An Automation Scheduled Action (ASA) automates maintenance operations on Connect IoT Automation Instances and supports zero-downtime operation. The Scheduled Action monitors the configured instances and triggers the selected operation automatically when conditions are met.

Access this functionality on the Automation tab, in the Administration section.

Screenshot showing where to find the Automation Scheduled Action

The Scheduled Action functionality only triggers a maintenance activity when an Automation Instance is in a ready state, meaning it is safe to act on it without disrupting production. This is what zero-downtime operation means in practice.
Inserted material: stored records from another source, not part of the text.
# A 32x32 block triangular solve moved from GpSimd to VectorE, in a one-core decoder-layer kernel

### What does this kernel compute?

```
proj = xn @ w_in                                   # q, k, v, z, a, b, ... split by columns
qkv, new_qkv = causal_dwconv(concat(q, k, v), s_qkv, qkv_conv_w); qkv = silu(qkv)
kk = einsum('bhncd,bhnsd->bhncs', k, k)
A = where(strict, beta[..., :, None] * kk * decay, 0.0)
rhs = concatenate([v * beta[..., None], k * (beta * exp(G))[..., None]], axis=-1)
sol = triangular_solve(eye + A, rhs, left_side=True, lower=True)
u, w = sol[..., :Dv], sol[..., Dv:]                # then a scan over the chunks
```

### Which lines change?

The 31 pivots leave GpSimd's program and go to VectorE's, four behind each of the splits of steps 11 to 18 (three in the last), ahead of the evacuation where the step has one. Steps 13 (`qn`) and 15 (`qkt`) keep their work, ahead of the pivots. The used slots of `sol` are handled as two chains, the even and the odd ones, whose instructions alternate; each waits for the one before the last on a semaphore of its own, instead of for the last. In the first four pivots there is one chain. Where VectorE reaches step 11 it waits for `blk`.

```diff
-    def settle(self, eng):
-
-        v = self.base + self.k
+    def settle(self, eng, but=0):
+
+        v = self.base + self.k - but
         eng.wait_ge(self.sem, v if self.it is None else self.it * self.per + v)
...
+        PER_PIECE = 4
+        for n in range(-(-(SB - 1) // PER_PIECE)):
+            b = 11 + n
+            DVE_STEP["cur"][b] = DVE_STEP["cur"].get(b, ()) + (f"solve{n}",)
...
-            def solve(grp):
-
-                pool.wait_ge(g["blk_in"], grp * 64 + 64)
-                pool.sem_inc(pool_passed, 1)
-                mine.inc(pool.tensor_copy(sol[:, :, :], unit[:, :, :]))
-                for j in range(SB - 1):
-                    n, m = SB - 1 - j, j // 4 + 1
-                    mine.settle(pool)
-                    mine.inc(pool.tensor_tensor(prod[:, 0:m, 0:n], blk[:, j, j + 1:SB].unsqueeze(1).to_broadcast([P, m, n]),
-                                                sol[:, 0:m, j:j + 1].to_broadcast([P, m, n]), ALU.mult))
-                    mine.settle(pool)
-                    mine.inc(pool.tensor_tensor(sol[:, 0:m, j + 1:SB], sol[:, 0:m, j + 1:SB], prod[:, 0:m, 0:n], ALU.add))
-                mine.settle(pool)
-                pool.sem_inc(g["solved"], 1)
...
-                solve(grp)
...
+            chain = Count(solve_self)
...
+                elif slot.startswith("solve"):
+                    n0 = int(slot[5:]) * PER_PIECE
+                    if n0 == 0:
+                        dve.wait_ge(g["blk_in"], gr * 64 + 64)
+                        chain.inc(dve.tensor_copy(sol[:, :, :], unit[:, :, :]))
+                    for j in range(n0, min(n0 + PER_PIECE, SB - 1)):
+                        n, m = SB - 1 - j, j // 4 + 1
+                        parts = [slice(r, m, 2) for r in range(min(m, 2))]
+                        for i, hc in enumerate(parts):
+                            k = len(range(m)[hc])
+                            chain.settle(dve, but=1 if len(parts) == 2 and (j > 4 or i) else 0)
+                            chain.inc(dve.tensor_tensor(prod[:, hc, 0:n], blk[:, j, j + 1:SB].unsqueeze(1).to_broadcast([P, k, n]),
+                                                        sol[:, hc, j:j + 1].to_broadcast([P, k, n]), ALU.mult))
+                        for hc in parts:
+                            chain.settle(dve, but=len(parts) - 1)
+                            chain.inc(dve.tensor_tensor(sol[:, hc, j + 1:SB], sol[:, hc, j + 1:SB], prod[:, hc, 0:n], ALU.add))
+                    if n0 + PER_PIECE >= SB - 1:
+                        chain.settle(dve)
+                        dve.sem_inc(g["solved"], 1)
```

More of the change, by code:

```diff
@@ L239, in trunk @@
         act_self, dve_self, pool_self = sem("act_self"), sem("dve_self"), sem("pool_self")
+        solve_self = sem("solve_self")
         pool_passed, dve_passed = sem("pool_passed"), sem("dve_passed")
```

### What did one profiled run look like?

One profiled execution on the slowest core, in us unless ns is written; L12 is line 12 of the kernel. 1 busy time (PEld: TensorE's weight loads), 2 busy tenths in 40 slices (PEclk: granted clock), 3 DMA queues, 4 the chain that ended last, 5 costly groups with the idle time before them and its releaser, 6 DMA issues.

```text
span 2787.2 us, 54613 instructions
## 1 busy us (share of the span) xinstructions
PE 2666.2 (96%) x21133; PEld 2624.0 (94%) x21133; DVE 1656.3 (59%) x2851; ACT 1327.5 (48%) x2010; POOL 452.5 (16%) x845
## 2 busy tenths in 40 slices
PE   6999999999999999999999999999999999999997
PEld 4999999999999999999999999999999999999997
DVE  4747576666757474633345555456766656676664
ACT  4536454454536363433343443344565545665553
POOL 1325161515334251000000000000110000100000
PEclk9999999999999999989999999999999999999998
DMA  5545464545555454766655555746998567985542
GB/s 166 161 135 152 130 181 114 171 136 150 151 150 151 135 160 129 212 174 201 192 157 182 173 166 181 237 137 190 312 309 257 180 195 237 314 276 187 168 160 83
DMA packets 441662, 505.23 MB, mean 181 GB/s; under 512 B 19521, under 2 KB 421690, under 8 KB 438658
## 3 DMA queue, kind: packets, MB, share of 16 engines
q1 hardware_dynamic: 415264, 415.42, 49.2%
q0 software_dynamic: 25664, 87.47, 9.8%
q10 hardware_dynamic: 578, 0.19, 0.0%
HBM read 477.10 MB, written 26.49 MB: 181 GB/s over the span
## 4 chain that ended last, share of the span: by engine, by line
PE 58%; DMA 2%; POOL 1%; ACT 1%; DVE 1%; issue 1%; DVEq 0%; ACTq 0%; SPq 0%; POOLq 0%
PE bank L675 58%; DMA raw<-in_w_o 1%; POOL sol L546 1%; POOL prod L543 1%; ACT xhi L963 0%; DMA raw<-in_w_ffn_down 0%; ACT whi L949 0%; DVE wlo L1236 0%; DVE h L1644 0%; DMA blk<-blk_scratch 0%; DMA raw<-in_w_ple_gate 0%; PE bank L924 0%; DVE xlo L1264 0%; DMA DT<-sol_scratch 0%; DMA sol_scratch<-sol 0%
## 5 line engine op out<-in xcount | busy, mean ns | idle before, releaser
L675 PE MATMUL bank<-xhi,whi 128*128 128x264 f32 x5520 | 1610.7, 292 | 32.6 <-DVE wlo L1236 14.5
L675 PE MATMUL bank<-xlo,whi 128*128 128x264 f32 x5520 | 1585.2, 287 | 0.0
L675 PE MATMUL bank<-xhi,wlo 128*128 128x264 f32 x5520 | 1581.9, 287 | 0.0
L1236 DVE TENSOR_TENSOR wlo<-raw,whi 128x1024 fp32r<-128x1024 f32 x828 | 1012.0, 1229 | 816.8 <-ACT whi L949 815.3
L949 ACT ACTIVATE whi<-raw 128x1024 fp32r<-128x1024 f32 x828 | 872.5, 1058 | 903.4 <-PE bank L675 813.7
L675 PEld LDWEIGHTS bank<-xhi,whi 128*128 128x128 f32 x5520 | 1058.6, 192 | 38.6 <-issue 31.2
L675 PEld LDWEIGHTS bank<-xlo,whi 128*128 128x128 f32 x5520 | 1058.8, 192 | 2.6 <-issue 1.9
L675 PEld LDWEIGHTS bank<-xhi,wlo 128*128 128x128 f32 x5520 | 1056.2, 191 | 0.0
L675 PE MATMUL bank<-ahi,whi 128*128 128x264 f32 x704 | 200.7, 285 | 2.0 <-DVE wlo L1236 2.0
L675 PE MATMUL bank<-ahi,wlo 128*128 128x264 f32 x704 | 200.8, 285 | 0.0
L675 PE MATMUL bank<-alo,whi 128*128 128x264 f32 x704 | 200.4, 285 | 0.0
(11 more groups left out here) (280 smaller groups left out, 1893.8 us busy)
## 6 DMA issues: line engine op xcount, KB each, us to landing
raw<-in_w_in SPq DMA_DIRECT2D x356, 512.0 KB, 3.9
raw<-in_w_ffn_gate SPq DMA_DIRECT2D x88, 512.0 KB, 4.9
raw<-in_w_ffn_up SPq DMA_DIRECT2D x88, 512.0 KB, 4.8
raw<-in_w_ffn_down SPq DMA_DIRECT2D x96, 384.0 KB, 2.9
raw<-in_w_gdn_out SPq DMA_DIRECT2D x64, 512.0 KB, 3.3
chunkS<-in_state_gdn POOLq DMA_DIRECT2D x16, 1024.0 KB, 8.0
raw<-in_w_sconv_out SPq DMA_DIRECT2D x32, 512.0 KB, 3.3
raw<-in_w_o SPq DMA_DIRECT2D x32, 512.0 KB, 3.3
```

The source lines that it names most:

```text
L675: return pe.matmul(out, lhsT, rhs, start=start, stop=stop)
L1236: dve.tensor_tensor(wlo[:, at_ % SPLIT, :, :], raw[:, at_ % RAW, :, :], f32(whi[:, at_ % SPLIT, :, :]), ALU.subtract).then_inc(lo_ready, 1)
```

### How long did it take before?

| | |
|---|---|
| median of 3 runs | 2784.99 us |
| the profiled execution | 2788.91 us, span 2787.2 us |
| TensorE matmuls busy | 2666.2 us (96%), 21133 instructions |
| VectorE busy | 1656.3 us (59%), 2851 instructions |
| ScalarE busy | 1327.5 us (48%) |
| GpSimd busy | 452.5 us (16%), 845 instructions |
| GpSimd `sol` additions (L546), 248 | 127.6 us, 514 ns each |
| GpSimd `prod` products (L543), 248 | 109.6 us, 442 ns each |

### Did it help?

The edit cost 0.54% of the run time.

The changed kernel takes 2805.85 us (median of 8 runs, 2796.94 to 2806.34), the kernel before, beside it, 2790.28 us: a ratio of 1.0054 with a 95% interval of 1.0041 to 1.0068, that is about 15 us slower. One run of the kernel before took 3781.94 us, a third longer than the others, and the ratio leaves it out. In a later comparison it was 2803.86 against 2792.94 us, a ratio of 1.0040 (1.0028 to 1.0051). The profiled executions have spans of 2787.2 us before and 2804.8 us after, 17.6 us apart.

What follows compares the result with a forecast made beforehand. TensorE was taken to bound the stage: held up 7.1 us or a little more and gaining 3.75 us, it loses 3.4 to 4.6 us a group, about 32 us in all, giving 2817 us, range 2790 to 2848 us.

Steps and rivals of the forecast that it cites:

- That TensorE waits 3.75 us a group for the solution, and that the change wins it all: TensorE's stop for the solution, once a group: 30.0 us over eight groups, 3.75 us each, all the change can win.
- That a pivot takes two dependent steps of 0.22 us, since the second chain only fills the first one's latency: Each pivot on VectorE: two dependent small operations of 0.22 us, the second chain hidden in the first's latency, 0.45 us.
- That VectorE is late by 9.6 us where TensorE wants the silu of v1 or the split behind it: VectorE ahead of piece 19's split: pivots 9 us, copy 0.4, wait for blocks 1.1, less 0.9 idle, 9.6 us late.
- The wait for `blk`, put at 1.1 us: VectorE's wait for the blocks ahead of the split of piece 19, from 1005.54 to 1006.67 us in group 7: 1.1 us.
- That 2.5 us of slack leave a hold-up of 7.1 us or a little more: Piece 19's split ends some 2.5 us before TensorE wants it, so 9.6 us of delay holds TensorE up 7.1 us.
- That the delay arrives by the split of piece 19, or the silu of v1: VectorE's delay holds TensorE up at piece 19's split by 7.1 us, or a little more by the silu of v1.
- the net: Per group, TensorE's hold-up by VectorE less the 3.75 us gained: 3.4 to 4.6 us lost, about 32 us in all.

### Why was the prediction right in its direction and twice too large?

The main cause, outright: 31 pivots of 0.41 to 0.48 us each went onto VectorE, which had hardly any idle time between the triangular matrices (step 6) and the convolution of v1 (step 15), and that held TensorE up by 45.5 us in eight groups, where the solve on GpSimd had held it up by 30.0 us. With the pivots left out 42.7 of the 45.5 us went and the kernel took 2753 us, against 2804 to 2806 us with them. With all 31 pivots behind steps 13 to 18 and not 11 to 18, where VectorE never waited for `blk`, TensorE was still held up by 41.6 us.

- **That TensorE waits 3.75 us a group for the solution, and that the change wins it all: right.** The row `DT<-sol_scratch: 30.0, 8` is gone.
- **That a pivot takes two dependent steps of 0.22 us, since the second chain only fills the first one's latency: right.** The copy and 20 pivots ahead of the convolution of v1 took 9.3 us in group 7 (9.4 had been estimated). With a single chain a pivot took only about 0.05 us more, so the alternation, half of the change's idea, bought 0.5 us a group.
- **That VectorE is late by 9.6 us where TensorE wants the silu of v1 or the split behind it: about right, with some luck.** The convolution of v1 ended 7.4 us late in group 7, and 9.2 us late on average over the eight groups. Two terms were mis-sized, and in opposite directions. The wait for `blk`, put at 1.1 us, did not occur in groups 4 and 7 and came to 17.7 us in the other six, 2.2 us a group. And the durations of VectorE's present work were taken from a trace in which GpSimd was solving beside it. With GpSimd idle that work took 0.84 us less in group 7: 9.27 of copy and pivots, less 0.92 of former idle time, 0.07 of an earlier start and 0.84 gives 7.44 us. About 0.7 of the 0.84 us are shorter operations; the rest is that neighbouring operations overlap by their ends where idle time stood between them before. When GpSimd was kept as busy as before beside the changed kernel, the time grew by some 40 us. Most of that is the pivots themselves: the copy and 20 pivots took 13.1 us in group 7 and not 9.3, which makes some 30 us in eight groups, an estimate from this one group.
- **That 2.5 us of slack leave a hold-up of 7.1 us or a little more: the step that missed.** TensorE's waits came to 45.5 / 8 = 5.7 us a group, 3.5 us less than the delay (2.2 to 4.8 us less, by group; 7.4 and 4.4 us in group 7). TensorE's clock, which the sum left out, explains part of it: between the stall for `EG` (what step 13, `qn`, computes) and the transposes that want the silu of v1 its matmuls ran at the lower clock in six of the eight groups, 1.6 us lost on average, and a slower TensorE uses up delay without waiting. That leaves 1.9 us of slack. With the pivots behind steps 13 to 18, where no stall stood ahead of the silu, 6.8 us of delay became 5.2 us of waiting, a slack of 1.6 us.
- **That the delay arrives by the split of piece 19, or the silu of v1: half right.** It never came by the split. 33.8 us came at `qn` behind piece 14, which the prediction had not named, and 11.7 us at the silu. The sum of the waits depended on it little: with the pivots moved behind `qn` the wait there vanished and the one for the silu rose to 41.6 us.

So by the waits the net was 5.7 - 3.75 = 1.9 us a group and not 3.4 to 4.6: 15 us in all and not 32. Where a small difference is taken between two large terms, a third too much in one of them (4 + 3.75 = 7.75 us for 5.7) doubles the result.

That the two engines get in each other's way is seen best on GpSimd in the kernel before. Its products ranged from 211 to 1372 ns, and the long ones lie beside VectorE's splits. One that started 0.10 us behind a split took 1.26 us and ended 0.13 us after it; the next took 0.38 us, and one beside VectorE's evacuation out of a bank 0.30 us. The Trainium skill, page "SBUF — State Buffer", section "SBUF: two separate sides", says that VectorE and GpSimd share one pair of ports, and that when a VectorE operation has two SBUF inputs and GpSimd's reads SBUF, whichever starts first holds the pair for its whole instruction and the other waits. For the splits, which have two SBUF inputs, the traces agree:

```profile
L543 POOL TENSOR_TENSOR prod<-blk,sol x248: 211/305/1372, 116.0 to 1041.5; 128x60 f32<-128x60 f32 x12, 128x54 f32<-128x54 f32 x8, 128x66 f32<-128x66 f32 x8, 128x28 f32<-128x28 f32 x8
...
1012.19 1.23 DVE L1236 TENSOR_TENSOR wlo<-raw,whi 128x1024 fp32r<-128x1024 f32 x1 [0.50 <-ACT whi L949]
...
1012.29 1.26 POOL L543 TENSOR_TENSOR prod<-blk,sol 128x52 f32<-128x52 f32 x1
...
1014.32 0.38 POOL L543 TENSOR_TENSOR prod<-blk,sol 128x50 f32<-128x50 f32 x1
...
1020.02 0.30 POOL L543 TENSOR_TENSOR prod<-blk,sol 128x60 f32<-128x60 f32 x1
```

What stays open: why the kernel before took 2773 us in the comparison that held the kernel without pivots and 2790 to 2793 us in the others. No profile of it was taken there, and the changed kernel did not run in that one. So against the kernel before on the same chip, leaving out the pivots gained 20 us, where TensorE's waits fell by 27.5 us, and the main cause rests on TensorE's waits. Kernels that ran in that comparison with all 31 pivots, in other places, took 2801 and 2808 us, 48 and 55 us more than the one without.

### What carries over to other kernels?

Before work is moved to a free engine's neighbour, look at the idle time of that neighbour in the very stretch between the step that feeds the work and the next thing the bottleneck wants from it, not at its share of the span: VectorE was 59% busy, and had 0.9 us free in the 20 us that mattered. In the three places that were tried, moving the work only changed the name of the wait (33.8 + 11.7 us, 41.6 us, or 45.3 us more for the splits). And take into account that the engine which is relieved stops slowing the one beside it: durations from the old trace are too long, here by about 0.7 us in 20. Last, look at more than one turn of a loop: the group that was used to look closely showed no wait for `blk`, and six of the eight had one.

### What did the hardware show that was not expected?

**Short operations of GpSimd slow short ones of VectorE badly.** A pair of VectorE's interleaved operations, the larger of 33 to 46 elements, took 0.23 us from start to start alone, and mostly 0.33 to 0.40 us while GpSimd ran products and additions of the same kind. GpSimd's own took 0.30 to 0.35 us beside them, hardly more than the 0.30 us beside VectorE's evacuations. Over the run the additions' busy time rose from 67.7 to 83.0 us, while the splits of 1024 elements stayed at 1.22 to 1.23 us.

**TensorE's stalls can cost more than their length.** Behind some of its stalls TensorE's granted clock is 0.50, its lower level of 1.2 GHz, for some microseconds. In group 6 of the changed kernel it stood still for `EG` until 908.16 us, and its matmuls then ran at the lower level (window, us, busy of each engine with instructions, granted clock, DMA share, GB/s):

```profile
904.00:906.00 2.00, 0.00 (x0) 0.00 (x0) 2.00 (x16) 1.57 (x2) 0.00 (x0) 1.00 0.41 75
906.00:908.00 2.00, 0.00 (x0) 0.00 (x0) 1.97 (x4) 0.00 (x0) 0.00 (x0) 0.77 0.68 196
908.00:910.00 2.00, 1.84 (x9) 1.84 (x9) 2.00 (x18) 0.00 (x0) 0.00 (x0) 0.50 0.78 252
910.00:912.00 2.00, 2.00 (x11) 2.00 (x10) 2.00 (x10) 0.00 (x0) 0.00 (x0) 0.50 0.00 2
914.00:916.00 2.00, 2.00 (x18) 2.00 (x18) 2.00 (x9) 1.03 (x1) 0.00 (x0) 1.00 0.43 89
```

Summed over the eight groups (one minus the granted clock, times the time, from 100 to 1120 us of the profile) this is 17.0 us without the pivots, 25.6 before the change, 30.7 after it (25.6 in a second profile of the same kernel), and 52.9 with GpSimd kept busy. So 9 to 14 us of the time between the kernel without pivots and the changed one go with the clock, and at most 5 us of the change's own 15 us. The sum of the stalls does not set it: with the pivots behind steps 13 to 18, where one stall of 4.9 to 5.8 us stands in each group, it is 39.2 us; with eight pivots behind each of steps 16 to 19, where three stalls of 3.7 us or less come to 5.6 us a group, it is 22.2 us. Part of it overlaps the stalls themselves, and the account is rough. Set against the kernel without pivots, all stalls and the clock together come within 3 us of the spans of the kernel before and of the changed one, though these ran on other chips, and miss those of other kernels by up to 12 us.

Diagram showing the Processing Flow of the Automation Scheduled Action.

How It Works#

An ASA is built around two objects:

  • Definition - the configuration you create once. It describes which instances are in scope, what condition signals they are ready, what action to perform, and how to validate the result.
  • Task - one record per target instance, created automatically when the Definition is saved. Each task is evaluated independently on every polling cycle until it either completes, expires, or fails.

When you create a Definition, the system resolves the target instances with the Context Resolution you configured and creates one Task per instance. From that point, each Task goes through the following stages on every polling cycle:

  1. Pre-Conditions - checks that must pass before evaluation proceeds (for example, is today an allowed weekday, or is the current time within an allowed window?).
  2. Detector - the configured detector checks whether the instance is currently in a safe state to act on, also known as Ready State detection.
  3. Acceptance Gates - additional checks that run only when the task is ready (for example, has it been ready long enough, or does a custom rule approve the action?).
  4. Action Execution - the configured maintenance action is performed on the instance.
  5. Post-action validation - after the action runs, the system verifies if the instance reached the expected outcome (for example, if it restarted successfully within the allowed time).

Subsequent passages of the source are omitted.